Playing around with parameters

Optimizer

STLSQ

"Sequentially thresholded least squares"

They take the argument $\lambda$, which specifies a threshold "of sparsity". Should parameter $p_i$ be smaller than $\lambda$, it will be removed (and it's corresponding term)

Meaning that the bigger the threshold is, the less terms may be present in the final model. In other words, the bigger the threshold, the more terms will be removed.

For 1D-Neuron-Multiple the value of $\lambda$ seemed to be best around $(10^{-1}, 10^{-3})$, smaller values of $\lambda$ included insignificant noise.

Default value is $\lambda = 10^{-1}$

Also for the basic example they set the value to $\lambda = 10^{-1}$, which seems to agree.
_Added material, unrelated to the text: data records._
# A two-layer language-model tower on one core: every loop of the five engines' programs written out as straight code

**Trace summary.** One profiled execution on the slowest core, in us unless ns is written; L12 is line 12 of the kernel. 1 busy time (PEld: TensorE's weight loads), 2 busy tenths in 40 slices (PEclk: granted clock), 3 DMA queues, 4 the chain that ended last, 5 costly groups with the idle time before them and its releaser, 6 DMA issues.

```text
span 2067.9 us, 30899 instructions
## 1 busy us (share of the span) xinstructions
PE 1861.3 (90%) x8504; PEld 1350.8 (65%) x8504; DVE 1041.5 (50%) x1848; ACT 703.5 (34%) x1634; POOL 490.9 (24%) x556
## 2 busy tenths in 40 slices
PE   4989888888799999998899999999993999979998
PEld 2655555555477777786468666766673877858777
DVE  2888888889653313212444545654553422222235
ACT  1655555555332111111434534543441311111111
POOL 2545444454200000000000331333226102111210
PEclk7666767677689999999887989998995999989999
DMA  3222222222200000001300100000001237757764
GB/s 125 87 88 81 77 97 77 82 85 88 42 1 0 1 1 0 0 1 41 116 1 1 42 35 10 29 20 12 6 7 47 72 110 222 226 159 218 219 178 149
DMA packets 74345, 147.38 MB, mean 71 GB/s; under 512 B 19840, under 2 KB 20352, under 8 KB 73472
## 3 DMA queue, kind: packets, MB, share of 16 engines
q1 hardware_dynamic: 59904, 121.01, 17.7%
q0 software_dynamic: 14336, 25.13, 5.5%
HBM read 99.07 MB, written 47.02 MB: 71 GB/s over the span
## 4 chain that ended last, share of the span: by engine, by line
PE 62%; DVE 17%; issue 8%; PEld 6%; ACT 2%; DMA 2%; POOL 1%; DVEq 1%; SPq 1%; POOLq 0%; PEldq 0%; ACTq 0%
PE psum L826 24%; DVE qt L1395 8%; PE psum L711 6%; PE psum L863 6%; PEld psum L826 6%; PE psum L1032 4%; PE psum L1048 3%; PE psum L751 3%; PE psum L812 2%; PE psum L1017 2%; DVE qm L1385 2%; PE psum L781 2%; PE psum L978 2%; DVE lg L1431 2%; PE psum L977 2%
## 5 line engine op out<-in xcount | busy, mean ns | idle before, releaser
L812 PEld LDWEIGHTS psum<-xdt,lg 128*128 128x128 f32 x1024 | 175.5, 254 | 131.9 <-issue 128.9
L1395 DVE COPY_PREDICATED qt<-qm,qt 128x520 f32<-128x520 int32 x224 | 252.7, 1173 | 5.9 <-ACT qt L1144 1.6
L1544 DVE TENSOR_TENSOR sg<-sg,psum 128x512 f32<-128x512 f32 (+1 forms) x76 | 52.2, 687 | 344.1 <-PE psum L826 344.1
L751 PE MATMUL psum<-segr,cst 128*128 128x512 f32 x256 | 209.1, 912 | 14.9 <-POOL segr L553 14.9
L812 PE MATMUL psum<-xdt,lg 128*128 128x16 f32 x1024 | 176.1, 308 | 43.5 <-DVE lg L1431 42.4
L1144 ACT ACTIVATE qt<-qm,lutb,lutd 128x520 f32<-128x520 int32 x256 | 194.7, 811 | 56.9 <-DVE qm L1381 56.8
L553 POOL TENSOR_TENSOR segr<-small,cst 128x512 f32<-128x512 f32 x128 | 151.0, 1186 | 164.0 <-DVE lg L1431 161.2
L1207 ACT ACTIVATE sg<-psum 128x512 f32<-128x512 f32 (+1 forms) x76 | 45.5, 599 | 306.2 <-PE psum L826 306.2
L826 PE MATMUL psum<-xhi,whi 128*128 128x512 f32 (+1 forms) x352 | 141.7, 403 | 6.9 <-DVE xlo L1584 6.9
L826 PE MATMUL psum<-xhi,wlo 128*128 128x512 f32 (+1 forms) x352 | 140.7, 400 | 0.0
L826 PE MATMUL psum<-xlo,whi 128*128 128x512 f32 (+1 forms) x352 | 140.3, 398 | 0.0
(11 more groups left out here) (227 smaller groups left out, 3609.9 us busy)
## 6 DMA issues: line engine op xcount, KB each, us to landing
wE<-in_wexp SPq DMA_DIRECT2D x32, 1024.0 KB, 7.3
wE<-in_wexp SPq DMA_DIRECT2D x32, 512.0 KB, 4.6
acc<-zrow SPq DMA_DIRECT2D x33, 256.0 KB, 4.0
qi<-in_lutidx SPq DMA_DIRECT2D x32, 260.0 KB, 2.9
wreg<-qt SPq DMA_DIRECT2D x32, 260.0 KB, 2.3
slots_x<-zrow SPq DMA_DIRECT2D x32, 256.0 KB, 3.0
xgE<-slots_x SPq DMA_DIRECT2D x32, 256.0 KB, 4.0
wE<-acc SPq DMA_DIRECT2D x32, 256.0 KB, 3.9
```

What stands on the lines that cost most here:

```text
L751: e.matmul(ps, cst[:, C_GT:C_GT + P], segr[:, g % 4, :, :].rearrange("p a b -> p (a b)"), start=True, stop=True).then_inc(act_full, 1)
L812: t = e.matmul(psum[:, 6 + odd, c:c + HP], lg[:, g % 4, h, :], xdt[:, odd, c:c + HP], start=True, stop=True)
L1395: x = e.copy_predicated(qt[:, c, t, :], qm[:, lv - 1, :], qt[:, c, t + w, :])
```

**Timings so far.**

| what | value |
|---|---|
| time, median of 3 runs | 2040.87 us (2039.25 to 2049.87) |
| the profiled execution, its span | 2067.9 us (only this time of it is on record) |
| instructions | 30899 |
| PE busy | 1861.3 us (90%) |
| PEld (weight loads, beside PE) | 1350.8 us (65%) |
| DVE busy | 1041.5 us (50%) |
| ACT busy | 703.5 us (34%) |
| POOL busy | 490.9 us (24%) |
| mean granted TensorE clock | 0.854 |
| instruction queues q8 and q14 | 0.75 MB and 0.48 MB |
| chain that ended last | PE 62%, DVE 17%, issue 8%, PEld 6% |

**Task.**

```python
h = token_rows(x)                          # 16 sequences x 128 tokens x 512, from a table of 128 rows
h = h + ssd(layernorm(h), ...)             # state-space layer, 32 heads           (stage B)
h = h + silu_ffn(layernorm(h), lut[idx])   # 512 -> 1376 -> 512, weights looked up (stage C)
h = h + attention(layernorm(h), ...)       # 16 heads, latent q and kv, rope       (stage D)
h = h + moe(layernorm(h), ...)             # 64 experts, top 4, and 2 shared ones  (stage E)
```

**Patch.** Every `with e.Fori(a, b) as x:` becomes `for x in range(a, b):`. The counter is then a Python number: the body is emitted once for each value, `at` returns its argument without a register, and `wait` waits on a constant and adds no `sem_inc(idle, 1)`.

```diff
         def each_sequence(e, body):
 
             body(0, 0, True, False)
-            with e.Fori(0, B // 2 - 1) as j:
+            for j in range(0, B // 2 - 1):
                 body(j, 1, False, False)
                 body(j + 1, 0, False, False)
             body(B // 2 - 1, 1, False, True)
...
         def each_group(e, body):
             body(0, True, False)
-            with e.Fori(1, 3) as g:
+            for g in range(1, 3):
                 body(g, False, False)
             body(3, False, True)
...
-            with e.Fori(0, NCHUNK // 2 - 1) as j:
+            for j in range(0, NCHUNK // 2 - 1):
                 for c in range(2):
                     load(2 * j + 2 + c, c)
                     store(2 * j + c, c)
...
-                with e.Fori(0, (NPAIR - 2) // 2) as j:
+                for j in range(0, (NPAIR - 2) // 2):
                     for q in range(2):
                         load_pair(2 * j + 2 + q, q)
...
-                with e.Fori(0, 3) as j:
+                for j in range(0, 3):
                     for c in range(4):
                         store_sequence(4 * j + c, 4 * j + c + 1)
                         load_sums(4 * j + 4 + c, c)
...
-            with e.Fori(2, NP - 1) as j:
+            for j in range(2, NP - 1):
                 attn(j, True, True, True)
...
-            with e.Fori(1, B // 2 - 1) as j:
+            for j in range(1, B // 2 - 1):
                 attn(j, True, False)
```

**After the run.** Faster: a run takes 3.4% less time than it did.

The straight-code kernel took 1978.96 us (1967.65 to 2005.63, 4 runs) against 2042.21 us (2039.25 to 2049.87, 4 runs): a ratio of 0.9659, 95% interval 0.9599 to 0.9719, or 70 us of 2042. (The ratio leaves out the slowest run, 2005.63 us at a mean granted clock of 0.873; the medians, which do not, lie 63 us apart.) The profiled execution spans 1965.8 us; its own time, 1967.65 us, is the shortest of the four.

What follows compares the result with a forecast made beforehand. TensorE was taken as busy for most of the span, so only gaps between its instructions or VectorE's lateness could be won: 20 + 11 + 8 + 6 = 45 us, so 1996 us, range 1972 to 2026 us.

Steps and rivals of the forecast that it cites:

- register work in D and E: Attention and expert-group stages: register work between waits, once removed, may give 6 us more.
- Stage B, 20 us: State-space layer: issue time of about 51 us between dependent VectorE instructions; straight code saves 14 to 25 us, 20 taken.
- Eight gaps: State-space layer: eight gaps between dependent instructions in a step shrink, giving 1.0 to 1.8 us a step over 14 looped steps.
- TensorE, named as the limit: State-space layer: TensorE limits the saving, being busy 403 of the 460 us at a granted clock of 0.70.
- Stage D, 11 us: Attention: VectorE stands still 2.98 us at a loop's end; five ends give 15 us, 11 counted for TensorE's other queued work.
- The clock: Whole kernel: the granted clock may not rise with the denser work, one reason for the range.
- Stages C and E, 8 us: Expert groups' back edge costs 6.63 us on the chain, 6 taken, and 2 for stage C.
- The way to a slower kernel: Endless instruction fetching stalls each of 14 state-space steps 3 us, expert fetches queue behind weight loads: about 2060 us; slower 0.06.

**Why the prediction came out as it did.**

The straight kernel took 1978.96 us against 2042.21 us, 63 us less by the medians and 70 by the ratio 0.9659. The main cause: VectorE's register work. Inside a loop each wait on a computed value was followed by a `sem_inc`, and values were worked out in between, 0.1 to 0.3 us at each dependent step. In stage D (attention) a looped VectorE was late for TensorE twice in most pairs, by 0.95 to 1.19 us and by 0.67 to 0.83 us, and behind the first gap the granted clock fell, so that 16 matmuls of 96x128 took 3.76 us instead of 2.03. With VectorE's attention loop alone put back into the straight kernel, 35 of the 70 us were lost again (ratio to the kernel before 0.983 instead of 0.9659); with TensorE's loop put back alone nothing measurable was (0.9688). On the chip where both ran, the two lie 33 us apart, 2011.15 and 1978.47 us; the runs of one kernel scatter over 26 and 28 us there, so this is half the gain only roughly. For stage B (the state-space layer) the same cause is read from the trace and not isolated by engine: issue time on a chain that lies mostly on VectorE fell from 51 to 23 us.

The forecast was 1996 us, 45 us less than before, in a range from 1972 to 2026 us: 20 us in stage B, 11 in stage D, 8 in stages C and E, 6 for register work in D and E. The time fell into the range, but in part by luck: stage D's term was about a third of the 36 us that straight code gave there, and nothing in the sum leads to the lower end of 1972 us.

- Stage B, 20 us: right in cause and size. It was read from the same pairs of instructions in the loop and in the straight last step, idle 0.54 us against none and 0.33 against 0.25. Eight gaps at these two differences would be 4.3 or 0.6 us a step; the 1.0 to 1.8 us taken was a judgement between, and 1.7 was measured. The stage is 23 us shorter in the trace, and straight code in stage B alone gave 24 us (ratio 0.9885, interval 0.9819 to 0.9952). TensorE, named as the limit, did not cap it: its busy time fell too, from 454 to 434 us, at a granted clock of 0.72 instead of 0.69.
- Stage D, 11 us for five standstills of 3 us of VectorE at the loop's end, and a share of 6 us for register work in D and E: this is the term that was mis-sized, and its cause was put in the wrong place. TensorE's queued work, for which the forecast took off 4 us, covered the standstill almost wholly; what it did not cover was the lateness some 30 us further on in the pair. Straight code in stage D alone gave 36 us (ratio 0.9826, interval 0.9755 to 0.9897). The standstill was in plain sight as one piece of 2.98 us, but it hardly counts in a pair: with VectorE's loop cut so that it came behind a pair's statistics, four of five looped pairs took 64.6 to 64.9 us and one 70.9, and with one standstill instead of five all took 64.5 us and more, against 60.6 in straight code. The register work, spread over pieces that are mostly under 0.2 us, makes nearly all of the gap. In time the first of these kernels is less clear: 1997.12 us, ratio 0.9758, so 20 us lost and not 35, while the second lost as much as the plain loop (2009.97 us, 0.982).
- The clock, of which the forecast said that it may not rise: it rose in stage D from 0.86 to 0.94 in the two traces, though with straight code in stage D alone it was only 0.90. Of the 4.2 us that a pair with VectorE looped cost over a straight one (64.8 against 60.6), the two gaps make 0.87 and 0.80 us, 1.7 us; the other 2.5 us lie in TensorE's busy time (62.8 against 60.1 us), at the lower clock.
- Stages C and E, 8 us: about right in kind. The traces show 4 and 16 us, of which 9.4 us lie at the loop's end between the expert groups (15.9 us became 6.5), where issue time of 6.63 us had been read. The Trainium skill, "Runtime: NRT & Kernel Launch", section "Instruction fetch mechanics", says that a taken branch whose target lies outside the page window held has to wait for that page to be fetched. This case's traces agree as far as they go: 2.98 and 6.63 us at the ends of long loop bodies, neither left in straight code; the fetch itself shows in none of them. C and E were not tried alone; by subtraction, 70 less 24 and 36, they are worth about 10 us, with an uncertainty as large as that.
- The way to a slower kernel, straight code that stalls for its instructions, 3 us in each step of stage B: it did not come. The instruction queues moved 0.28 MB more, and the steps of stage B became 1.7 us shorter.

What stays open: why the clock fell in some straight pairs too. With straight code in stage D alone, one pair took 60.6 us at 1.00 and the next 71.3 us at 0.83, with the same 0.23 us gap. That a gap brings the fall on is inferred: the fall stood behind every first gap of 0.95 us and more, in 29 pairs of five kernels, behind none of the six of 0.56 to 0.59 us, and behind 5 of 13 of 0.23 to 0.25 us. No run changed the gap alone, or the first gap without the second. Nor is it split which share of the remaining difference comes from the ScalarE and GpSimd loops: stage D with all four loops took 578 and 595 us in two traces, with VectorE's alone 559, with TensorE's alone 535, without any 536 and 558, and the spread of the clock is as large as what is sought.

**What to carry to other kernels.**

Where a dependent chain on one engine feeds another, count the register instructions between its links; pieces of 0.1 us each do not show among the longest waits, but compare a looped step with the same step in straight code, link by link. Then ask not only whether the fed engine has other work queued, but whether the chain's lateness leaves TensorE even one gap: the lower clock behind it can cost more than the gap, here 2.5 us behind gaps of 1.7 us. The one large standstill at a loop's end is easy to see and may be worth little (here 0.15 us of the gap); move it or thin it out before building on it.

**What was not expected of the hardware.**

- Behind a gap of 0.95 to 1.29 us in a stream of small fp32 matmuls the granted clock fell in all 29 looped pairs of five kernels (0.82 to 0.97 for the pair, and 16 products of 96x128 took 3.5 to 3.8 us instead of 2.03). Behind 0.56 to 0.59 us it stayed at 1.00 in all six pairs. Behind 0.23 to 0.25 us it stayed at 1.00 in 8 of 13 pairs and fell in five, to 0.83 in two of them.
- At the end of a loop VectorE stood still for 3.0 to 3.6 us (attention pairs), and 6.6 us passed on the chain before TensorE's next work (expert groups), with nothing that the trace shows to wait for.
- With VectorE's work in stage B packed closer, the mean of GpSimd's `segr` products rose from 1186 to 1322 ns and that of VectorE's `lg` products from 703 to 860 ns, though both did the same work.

TODO: STLSQ with vector of thresholds

Metrics

$L_2$ Norm error

$L_2$ (or $l_2$) norm of the error gives the $l_2$ of an error in each dimension

Of course the smaller the better

TVDIFF

Most times around 300 iterations seems to be by far enough

Regularization $\alpha$

The regularization parameter $\alpha$ tells us how strongly should the derivative be regularized (think of it as smoothed)

The bigger the $\alpha$ the less it oscillates, though the less "features" of the true derivative it really exhibits

It is mostly visible when there is a big spike in the derivative. Then the tvdiff is unable "to catch up" when strongly regularized doesn't handle the spike well (it simply doesn't feature nearly as big of a spike)

I'd recommend starting with a higher $\alpha$ and slowly increasing it, until we find the derivative smooth enough.

With small $\alpha$ always check if it more or less corresponds to data (it has tendency to oscillate when the function is too constant)

Epsilon $\varepsilon$

Using tvdiff with ε=1e-9, we obtain a strongly regularized result. Larger values of ε improve conditioning and speed, while smaller values give more accurate results with sharper jumps.

Scale and preconditioner

TO BE DONE

Performance

In general the more data (and thus the derivation) varies in scale, the worse to model performs

Collocations

Data collocation is only used when derivative is NOT supplied (and is surely better than forward diff)

TODO: Usage collocations on existing derivative?